Data were obtained from 326 patients (male 168 (51.5%); female 158 (48.5%); mean age 7.6±3.5, range 1-17) in the UK, Ireland and Italy. Genotypes were; HbSS 79%, HbSC 19%, HbSbetathalassemia° 1%, HbSbetathalassemia+ 1%. 462 pre-training scans (imaging and/or non-imaging TCD); 134 from the UK, 193 from Ireland and 135 from Italy, and 377 post-training scans were available; 114 from the UK, 167 from Ireland and 43 from Italy (Table). Statistical analysis revealed a significant difference in the STOP distribution between the three centres (C2=53, p<0.001) prior to training, with no treatment bias (no treatment C2=47, p<0.001; treatment n=82, C2=23, p<0.001). Anomalous technique between centres pre-training included the erroneous use of Doppler angle correction, poor vessel/Doppler angle optimisation and inconsistent STOP velocity thresholds for imaging and non-imaging studies. After training the STOP distribution was similar in the three centres (C2=7.1, p=0.311; no treatment C2=11, p=0.074; treatment n=81, C2=7.8, p=0.252). The consistent STOP distribution post-training, achieved using either imaging or non-imaging TCD, was attributed to standardisation of both technique and STOP velocity thresholds.

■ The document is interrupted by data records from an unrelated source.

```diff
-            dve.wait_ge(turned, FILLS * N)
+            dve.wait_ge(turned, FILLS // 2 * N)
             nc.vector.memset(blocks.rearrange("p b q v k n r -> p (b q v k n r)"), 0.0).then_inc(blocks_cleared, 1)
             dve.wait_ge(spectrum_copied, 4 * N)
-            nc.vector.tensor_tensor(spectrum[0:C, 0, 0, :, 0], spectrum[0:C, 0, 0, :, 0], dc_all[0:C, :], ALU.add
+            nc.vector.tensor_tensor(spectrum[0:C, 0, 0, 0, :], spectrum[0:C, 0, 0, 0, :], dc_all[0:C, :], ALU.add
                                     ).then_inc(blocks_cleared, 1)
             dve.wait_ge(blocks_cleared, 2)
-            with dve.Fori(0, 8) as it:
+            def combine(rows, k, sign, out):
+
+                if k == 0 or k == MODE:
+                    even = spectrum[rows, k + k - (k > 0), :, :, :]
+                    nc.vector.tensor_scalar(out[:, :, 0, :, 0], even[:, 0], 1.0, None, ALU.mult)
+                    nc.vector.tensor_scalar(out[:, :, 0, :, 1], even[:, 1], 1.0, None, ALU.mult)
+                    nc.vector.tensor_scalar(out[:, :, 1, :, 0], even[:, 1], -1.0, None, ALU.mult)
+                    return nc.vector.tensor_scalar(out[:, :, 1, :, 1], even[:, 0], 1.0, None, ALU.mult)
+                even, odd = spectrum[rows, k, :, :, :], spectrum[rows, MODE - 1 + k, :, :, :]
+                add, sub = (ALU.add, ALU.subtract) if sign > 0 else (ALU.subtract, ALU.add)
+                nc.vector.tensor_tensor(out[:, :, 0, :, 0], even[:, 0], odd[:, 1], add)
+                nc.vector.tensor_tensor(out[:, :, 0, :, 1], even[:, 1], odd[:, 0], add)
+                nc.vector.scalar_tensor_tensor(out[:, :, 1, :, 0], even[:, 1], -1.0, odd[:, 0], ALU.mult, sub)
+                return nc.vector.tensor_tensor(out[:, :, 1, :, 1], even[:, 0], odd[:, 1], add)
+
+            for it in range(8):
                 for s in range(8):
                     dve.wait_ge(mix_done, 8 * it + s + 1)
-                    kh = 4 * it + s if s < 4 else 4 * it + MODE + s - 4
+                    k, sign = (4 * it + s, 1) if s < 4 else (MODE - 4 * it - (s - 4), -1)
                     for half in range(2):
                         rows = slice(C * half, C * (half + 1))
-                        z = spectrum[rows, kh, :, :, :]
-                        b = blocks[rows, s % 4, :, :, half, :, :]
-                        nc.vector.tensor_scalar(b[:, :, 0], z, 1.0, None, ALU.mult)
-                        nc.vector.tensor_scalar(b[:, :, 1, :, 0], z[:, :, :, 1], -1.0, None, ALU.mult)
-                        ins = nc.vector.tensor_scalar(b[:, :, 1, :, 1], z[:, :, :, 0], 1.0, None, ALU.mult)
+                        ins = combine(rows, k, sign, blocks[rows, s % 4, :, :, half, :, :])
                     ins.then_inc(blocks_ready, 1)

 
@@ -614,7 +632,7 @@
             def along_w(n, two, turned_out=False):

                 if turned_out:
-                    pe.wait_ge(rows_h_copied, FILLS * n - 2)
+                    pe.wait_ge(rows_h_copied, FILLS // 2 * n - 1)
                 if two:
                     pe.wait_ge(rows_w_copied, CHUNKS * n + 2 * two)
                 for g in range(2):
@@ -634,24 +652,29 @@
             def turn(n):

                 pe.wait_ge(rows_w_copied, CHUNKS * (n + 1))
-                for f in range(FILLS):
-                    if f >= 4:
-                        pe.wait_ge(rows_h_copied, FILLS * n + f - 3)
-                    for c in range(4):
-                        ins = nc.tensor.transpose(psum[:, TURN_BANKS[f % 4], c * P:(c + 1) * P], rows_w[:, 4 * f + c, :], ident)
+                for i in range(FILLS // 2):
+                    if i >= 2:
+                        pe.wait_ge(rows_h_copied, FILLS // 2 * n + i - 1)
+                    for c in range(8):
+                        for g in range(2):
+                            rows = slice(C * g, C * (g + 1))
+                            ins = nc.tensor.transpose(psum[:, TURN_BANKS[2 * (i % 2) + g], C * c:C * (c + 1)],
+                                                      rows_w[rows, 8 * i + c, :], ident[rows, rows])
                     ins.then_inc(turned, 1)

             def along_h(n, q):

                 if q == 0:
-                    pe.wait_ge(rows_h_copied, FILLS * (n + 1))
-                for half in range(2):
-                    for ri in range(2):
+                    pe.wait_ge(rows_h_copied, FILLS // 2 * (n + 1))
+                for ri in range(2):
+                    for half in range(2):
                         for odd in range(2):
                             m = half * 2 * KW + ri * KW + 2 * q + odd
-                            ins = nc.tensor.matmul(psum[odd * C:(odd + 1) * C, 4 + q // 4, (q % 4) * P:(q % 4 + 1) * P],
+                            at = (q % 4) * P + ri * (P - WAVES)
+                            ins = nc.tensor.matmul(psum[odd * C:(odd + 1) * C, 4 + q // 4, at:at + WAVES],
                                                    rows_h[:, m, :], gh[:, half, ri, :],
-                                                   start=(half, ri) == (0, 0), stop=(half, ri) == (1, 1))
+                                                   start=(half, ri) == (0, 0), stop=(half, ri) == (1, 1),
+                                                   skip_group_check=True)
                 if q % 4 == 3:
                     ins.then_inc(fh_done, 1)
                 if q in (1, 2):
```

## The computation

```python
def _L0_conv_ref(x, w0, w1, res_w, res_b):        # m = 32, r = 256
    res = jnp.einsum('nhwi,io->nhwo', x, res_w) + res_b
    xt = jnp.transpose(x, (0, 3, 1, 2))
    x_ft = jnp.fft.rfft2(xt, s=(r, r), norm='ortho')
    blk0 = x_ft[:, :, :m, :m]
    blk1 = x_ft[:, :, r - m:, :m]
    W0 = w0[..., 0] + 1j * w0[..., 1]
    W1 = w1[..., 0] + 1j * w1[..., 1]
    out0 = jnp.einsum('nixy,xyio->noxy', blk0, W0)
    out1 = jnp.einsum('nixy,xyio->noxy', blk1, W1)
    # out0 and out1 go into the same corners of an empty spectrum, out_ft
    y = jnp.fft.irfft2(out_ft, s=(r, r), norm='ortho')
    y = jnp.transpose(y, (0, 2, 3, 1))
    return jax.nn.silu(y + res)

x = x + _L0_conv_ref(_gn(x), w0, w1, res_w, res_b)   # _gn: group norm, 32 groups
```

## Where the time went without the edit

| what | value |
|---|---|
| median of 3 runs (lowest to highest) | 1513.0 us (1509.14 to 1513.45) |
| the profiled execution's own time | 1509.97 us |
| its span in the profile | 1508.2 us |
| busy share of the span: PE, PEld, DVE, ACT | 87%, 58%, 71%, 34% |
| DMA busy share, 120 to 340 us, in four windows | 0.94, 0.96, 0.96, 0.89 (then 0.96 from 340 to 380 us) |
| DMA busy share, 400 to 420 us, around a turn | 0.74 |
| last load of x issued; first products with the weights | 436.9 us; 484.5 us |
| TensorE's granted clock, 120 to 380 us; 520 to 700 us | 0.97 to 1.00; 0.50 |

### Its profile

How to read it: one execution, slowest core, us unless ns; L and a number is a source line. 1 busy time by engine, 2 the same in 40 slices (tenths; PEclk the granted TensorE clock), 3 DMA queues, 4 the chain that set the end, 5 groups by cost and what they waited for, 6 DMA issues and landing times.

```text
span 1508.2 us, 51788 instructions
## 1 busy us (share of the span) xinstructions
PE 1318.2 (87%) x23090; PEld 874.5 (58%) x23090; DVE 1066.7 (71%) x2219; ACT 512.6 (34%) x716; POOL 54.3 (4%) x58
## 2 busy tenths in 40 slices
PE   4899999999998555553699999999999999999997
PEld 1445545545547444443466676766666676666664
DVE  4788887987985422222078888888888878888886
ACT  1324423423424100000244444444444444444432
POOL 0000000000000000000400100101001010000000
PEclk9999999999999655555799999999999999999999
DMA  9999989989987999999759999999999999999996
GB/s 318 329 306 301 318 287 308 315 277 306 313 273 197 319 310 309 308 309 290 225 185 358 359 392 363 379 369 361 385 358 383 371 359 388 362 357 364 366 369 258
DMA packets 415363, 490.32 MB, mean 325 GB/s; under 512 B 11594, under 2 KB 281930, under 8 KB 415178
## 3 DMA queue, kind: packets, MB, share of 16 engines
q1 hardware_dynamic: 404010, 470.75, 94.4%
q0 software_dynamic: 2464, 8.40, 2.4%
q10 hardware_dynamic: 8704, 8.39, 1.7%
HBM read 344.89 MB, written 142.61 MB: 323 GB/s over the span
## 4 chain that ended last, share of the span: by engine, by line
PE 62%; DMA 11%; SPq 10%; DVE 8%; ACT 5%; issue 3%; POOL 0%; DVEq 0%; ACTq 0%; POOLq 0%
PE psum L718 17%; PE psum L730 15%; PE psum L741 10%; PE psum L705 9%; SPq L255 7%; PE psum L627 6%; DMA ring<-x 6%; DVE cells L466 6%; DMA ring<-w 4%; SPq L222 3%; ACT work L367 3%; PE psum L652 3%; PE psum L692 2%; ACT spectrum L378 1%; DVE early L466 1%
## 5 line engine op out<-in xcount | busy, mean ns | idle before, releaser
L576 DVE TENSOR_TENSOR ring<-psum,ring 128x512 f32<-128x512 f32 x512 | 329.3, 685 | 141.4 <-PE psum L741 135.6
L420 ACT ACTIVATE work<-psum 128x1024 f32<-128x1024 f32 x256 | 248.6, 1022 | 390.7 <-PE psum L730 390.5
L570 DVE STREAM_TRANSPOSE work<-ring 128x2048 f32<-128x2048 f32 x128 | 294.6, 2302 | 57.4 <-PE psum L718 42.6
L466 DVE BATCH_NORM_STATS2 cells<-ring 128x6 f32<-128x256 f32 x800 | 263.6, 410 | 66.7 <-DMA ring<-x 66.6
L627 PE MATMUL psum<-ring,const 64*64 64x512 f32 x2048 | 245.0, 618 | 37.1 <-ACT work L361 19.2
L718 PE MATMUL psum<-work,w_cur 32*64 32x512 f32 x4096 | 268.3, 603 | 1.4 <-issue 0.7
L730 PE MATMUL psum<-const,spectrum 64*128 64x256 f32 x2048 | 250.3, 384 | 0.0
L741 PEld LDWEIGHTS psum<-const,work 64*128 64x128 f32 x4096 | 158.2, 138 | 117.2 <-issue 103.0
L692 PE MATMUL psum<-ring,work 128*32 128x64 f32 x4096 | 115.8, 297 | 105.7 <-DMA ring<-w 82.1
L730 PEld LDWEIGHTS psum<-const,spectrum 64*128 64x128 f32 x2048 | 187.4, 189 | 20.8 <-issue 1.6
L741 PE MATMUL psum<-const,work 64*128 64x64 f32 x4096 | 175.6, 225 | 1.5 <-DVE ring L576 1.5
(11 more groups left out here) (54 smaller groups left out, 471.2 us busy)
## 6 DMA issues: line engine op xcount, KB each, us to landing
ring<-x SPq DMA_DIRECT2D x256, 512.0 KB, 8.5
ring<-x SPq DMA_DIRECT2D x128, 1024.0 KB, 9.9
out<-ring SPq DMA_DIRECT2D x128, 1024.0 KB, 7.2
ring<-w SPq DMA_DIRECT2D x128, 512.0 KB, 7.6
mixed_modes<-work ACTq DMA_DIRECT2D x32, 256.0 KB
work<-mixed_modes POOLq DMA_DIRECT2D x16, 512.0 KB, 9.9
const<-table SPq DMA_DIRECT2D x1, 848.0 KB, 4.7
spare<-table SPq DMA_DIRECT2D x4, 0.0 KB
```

This multi-centre study demonstrated the success of a modular TCD training program in achieving consistent STOP classification in three European countries. To our knowledge, this is the first modular TCD training programme that has demonstrated efficacy when delivered in different European countries. This was achieved by improving the quality and standardisation of TCD using either imaging or non-imaging techniques and should facilitate the more widespread availability of competent TCD screening. This will have a significant public health impact across Europe where SCD patients are increasing due to immigration.
No relevant conflicts of interest to declare.